Try it
The expected output is every entry, copied exactly.

Source data
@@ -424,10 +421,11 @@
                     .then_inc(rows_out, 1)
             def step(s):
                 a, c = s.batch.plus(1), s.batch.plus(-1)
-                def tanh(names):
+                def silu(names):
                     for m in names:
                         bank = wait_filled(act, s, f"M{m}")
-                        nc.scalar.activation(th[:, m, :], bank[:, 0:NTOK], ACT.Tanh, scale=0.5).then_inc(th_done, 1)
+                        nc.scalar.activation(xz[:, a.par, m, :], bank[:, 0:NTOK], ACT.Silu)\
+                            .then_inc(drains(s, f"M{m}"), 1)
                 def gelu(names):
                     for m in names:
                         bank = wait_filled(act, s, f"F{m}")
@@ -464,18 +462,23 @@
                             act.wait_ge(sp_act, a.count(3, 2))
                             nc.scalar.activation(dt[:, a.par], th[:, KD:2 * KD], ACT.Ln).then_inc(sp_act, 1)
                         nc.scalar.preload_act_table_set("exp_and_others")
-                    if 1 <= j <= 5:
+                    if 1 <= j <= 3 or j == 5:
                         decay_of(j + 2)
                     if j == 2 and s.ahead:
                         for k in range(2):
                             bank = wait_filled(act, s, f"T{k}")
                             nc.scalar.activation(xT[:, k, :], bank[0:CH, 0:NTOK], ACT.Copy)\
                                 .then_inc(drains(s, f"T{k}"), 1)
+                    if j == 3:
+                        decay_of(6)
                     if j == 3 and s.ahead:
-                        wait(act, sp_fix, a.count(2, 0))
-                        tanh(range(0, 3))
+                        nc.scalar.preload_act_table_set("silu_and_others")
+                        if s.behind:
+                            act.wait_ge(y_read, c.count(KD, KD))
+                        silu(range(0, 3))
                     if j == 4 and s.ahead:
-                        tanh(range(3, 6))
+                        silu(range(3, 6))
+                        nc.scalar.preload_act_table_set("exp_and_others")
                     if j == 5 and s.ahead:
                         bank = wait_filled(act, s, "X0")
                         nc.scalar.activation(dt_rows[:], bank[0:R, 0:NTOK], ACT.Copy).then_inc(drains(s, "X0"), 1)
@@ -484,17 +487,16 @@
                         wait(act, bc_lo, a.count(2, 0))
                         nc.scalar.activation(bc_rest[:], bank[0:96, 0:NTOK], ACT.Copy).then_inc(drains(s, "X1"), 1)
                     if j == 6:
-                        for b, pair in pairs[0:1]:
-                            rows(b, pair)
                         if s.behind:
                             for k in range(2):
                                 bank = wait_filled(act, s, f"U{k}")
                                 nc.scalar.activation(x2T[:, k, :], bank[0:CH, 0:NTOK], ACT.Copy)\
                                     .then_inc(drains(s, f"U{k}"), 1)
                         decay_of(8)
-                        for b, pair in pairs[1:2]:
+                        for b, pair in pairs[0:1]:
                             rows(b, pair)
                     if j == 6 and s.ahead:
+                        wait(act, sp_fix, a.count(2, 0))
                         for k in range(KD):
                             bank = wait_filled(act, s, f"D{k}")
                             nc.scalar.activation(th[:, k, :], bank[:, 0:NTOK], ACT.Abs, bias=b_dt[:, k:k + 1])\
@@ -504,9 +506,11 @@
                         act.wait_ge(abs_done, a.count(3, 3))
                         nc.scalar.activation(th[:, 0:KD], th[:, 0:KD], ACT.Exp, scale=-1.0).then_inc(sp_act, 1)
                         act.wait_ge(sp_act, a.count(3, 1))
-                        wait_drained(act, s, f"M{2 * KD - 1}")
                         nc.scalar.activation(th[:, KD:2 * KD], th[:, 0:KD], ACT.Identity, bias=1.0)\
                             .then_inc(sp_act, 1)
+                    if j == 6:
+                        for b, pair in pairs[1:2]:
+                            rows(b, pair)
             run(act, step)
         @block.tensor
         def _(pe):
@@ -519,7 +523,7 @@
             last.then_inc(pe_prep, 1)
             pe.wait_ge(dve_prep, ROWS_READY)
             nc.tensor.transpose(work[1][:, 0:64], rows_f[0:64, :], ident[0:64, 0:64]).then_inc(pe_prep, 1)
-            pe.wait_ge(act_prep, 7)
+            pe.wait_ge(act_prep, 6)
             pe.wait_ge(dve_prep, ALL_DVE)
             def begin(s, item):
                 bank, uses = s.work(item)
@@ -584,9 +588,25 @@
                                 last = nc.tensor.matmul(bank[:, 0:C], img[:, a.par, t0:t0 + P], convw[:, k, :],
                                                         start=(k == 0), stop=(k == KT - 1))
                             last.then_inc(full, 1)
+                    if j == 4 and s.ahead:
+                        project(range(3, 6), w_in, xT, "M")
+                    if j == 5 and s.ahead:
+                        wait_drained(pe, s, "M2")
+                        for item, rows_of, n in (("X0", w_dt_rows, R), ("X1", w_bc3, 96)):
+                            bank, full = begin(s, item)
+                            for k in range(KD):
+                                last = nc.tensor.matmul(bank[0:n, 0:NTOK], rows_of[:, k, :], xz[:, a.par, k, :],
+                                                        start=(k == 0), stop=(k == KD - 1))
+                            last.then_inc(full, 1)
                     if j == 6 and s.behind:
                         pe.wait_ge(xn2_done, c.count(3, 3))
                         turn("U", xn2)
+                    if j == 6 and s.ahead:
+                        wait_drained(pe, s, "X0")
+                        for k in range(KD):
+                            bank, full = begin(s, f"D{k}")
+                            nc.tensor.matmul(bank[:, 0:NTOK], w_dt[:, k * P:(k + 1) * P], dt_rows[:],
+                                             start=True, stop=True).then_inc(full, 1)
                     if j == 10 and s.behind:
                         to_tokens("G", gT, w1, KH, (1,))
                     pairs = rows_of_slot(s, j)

Written answer
@@ -424,10 +421,11 @@
                     .then_inc(rows_out, 1)
             def step(s):
                 a, c = s.batch.plus(1), s.batch.plus(-1)
-                def tanh(names):
+                def silu(names):
                     for m in names:
                         bank = wait_filled(act, s, f"M{m}")
-                        nc.scalar.activation(th[:, m, :], bank[:, 0:NTOK], ACT.Tanh, scale=0.5).then_inc(th_done, 1)
+                        nc.scalar.activation(xz[:, a.par, m, :], bank[:, 0:NTOK], ACT.Silu)\
+                            .then_inc(drains(s, f"M{m}"), 1)
                 def gelu(names):
                     for m in names:
                         bank = wait_filled(act, s, f"F{m}")
@@ -464,18 +462,23 @@
                             act.wait_ge(sp_act, a.count(3, 2))
                             nc.scalar.activation(dt[:, a.par], th[:, KD:2 * KD], ACT.Ln).then_inc(sp_act, 1)
                         nc.scalar.preload_act_table_set("exp_and_others")
-                    if 1 <= j <= 5:
+                    if 1 <= j <= 3 or j == 5:
                         decay_of(j + 2)
                     if j == 2 and s.ahead:
                         for k in range(2):
                             bank = wait_filled(act, s, f"T{k}")
                             nc.scalar.activation(xT[:, k, :], bank[0:CH, 0:NTOK], ACT.Copy)\
                                 .then_inc(drains(s, f"T{k}"), 1)
+                    if j == 3:
+                        decay_of(6)
                     if j == 3 and s.ahead:
-                        wait(act, sp_fix, a.count(2, 0))
-                        tanh(range(0, 3))
+                        nc.scalar.preload_act_table_set("silu_and_others")
+                        if s.behind:
+                            act.wait_ge(y_read, c.count(KD, KD))
+                        silu(range(0, 3))
                     if j == 4 and s.ahead:
-                        tanh(range(3, 6))
+                        silu(range(3, 6))
+                        nc.scalar.preload_act_table_set("exp_and_others")
                     if j == 5 and s.ahead:
                         bank = wait_filled(act, s, "X0")
                         nc.scalar.activation(dt_rows[:], bank[0:R, 0:NTOK], ACT.Copy).then_inc(drains(s, "X0"), 1)
@@ -484,17 +487,16 @@
                         wait(act, bc_lo, a.count(2, 0))
                         nc.scalar.activation(bc_rest[:], bank[0:96, 0:NTOK], ACT.Copy).then_inc(drains(s, "X1"), 1)
                     if j == 6:
-                        for b, pair in pairs[0:1]:
-                            rows(b, pair)
                         if s.behind:
                             for k in range(2):
                                 bank = wait_filled(act, s, f"U{k}")
                                 nc.scalar.activation(x2T[:, k, :], bank[0:CH, 0:NTOK], ACT.Copy)\
                                     .then_inc(drains(s, f"U{k}"), 1)
                         decay_of(8)
-                        for b, pair in pairs[1:2]:
+                        for b, pair in pairs[0:1]:
                             rows(b, pair)
                     if j == 6 and s.ahead:
+                        wait(act, sp_fix, a.count(2, 0))
                         for k in range(KD):
                             bank = wait_filled(act, s, f"D{k}")
                             nc.scalar.activation(th[:, k, :], bank[:, 0:NTOK], ACT.Abs, bias=b_dt[:, k:k + 1])\
@@ -504,9 +506,11 @@
                         act.wait_ge(abs_done, a.count(3, 3))
                         nc.scalar.activation(th[:, 0:KD], th[:, 0:KD], ACT.Exp, scale=-1.0).then_inc(sp_act, 1)
                         act.wait_ge(sp_act, a.count(3, 1))
-                        wait_drained(act, s, f"M{2 * KD - 1}")
                         nc.scalar.activation(th[:, KD:2 * KD], th[:, 0:KD], ACT.Identity, bias=1.0)\
                             .then_inc(sp_act, 1)
+                    if j == 6:
+                        for b, pair in pairs[1:2]:
+                            rows(b, pair)
             run(act, step)
         @block.tensor
         def _(pe):
@@ -519,7 +523,7 @@
             last.then_inc(pe_prep, 1)
             pe.wait_ge(dve_prep, ROWS_READY)
             nc.tensor.transpose(work[1][:, 0:64], rows_f[0:64, :], ident[0:64, 0:64]).then_inc(pe_prep, 1)
-            pe.wait_ge(act_prep, 7)
+            pe.wait_ge(act_prep, 6)
             pe.wait_ge(dve_prep, ALL_DVE)
             def begin(s, item):
                 bank, uses = s.work(item)
@@ -584,9 +588,25 @@
                                 last = nc.tensor.matmul(bank[:, 0:C], img[:, a.par, t0:t0 + P], convw[:, k, :],
                                                         start=(k == 0), stop=(k == KT - 1))
                             last.then_inc(full, 1)
+                    if j == 4 and s.ahead:
+                        project(range(3, 6), w_in, xT, "M")
+                    if j == 5 and s.ahead:
+                        wait_drained(pe, s, "M2")
+                        for item, rows_of, n in (("X0", w_dt_rows, R), ("X1", w_bc3, 96)):
+                            bank, full = begin(s, item)
+                            for k in range(KD):
+                                last = nc.tensor.matmul(bank[0:n, 0:NTOK], rows_of[:, k, :], xz[:, a.par, k, :],
+                                                        start=(k == 0), stop=(k == KD - 1))
+                            last.then_inc(full, 1)
                     if j == 6 and s.behind:
                         pe.wait_ge(xn2_done, c.count(3, 3))
                         turn("U", xn2)
+                    if j == 6 and s.ahead:
+                        wait_drained(pe, s, "X0")
+                        for k in range(KD):
+                            bank, full = begin(s, f"D{k}")
+                            nc.tensor.matmul(bank[:, 0:NTOK], w_dt[:, k * P:(k + 1) * P], dt_rows[:],
+                                             start=True, stop=True).then_inc(full, 1)
                     if j == 10 and s.behind:
                         to_tokens("G", gT, w1, KH, (1,))
                     pairs = rows_of_slot(s, j)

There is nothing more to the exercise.